As I crept back through the trees, I thought of what Luther said.
Maybe it’ll put you right where you need to be.
Maybe Lilia was here, or Adrianna. Maybe this was the way I got them all back, even if it meant saving the humans and the others, but being captured myself. Maybe that would get me close enough to the ones who had the answers. It was a slim chance, but I had no other plan to get to William, and if I couldn’t get William back, I wanted to be dead anyway. I tried to push that thought from my head. Tried to pretend I didn’t think it, not with a baby on the way. I was supposed to love her. I did love her, didn’t I? Somewhere in me, I knew I did. But right now I couldn’t feel it, and I was afraid it wouldn’t be enough when she was here.
Back at the meeting spot, Luther was nowhere to be seen. I stayed guarded. Loaded a dart. Looked around carefully for any sign of a threat.
I felt a gun to my back, a hand to my mouth, and I stiffened.
“Yer dead,” but the voice belonged to Luther.
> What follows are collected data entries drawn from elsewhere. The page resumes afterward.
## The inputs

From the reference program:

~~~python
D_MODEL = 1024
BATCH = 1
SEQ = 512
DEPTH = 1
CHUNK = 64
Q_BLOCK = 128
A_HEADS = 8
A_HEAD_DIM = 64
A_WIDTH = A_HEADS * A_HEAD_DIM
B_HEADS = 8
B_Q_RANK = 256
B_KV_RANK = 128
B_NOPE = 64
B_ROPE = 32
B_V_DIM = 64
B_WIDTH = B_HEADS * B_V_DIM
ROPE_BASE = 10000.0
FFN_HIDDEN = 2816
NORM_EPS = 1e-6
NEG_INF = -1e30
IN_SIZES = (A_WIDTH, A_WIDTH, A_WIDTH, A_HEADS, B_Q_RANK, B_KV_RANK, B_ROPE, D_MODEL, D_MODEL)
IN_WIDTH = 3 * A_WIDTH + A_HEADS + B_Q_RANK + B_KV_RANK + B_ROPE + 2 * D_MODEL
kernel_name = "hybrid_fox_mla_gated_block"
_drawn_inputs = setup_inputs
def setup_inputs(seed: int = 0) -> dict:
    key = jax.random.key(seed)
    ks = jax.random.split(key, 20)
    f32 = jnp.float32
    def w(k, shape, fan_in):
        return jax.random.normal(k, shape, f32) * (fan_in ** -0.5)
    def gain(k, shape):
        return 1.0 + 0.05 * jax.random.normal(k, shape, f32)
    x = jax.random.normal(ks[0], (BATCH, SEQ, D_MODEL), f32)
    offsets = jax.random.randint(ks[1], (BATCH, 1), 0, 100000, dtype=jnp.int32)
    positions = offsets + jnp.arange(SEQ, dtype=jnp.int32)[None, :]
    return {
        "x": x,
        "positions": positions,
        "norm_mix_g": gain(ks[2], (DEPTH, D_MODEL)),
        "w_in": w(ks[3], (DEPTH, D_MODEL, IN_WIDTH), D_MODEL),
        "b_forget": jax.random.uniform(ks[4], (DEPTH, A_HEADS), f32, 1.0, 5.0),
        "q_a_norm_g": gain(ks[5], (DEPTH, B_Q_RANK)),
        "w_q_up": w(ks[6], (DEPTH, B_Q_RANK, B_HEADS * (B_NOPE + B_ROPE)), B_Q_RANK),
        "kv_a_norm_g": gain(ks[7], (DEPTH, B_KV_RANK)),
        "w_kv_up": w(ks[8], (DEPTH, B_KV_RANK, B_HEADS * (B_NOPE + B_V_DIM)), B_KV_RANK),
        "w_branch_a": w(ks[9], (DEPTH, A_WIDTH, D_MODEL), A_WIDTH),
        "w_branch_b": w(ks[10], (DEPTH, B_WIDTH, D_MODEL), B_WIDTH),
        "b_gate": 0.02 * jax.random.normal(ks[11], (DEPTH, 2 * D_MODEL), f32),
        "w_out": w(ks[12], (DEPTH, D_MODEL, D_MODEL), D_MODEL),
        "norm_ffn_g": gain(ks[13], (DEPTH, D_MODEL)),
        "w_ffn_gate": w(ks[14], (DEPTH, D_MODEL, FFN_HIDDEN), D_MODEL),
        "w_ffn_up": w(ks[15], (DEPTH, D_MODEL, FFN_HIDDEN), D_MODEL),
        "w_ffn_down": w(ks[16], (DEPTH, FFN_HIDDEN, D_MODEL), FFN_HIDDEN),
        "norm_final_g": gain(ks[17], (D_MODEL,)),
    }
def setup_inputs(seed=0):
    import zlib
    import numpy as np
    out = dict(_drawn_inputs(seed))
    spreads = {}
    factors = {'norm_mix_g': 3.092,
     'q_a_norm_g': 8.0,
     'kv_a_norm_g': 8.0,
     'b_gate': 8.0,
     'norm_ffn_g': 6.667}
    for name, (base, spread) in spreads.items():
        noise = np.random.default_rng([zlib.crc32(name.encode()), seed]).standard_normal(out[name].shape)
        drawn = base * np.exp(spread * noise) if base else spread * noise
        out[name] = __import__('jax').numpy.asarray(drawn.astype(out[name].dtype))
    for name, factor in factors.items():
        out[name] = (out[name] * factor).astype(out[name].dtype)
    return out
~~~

I swung around with a scowl.
“Keep them eyes and ears open,” he said as he tucked the gun into his pants. “You got to be smart ’round here.”
I nodded as he walked past me and crouched down to get another look at the building.
“Did ya kill ’im?”
“Yes.”
He nodded, but his eyes stayed locked ahead of him. “The two on the right is next. You get the one closest to us an’ I’ll do the one combin’ the outside.”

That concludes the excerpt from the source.